少し青い顔をして、サンダーソニアは考え込んでいた。


「あの、ユメさ、いえ、ユメちゃん、痛かったり、辛かったりはございませんか?」

「大丈夫にゃ。毎日幸せにゃ」

「それならよかったです」


やっとサンダーソニアは笑顔になった。


「待っていたと言うことは、移動するのにゃ?」

「はい。今日は、(わたくし)のサロンで集まります」

「カンパニュラは来るのにゃ?」

「はい。勿論でございます」


私は安心して、サンダーソニアの案内について行った。


部屋は広く、サンダーソニアの侍女たちの他、カンパニュラの侍女たちもみんな揃っていた。

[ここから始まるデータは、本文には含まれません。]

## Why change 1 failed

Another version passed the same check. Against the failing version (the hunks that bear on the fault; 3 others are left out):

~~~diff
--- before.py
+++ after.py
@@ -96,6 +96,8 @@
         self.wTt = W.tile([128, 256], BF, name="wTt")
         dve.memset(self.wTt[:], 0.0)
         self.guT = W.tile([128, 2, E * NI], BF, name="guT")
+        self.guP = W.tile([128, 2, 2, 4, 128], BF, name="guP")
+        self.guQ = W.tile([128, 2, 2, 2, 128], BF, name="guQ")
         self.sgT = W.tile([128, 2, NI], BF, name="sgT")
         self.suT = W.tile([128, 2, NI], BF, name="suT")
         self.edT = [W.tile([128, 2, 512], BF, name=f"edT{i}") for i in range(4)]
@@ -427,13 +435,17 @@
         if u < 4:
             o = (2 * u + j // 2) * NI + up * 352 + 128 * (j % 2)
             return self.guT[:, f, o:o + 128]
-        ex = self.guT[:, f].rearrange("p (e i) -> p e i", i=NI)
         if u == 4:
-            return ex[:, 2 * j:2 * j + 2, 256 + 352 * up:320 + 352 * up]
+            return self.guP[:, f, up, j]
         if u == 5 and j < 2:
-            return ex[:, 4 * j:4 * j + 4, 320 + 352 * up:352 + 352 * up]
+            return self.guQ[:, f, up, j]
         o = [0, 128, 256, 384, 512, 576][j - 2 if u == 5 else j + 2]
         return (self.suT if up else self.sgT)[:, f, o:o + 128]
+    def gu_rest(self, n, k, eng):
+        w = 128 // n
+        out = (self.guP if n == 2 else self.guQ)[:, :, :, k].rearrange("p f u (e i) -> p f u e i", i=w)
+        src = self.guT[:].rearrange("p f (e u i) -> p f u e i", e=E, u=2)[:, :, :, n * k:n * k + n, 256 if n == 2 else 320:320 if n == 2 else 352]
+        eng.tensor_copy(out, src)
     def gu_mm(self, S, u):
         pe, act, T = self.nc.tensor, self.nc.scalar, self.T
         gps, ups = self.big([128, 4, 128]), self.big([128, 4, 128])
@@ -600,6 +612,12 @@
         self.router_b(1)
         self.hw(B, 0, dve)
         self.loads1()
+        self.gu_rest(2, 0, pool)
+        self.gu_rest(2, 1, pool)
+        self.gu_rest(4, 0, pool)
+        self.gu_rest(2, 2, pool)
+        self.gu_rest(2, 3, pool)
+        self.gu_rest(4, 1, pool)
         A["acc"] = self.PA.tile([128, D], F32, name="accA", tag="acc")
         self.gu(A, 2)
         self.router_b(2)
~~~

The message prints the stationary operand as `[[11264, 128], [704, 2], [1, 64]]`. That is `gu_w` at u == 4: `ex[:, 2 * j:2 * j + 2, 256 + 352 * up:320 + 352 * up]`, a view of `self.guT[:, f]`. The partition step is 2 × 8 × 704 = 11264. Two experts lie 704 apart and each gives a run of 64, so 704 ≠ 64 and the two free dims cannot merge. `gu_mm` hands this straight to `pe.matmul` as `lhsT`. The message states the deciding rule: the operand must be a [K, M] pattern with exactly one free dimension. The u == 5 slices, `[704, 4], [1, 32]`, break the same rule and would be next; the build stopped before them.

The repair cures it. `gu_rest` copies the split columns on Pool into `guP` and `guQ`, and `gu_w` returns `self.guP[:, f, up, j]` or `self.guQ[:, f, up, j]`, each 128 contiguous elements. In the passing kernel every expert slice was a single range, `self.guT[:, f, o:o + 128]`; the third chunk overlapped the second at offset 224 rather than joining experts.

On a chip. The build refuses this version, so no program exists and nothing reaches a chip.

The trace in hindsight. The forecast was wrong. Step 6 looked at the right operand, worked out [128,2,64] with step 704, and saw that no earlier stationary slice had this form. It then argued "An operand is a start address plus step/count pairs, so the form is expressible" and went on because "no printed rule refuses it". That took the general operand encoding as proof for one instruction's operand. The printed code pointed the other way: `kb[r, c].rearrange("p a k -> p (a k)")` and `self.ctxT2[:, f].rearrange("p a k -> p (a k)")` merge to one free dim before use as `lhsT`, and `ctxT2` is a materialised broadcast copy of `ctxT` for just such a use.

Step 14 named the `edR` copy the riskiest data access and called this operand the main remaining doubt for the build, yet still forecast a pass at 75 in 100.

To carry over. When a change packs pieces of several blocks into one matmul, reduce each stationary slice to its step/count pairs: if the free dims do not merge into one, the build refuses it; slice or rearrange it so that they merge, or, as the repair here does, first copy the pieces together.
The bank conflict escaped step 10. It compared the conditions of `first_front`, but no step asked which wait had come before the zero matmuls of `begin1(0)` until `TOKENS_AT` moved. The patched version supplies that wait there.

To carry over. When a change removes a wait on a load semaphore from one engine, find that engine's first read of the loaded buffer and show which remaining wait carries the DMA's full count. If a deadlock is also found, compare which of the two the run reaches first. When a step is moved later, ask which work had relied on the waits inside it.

今日のお菓子を提供し、普通の紅茶が出され、一段落(いちだんらく)すると質問された。


「ユメさ、ユメちゃん、質問がございます」

「なんにゃー」

「先日いただいた梅ジュースと言うのは、ユリ様のお店で販売されるのですか?」

「聞いてないけどにゃ。たくさんは作ってなかったにゃ。売るほどはないと思うにゃ」


梅酒はたくさん作っていたけど、梅ジュースは3瓶しか作らなかったのに、1瓶はここに持ってきたんだよね。


「作るのは難しいのですか?」

「カンパニュラよりも幼い女児も仕込みを手伝っていたにゃ。材料の入手と秤を使えるなら作れると思うにゃ」

「材料でございますか」


メイプルたちも追加を頼んできたし、大人気だなぁ。


「もしかして、もう無いのにゃ? 無いなら瓶は返してにゃ」

「中にあった実はどうしたらよろしいでしょうか?」

「ユリは、水と砂糖を足してジャムを作ったり出来るわって言っていたにゃ」


ここで、カンパニュラが手を上げた。


「ゆめさま、ユリさまに、つくりかたをおそわることは、できないですか?」

「簡単だからにゃ、材料さえどうにかなるなら、私でも教えられるにゃ。仕入れはユリに聞いておくにゃ」


「あの、王妃様が、梅酒と言うお酒をユリ様から贈られたと伺っております、こちらは難しいのでしょうか?」

「作り方は、梅ジュースよりも簡単にゃ。材料次第にゃ」


梅ジュースの質問だらけの歓談になった。


「今日、ユリが戻ってきたら聞いてみるにゃ。瓶を用意するのはソウだから、ソウにも聞いてみるにゃ」

「よろしくお願い致します」「よろしくお願い致します」


ほぼ全員から頼まれた。


家に戻り、ソウとキボウと3人でお昼ごはんを食べ、今日の話をした。


「瓶は腐らないから、注文だけしておくよ。ユリに言われるまで向こうの俺の家に置いておけば、問題ないしな」

「ソウ、ありがとにゃ!」


夕方帰ってきたユリに、リラの件と、メイプルの件と、城の件を話した。ユリは、やっぱりねーと言って、笑っていた。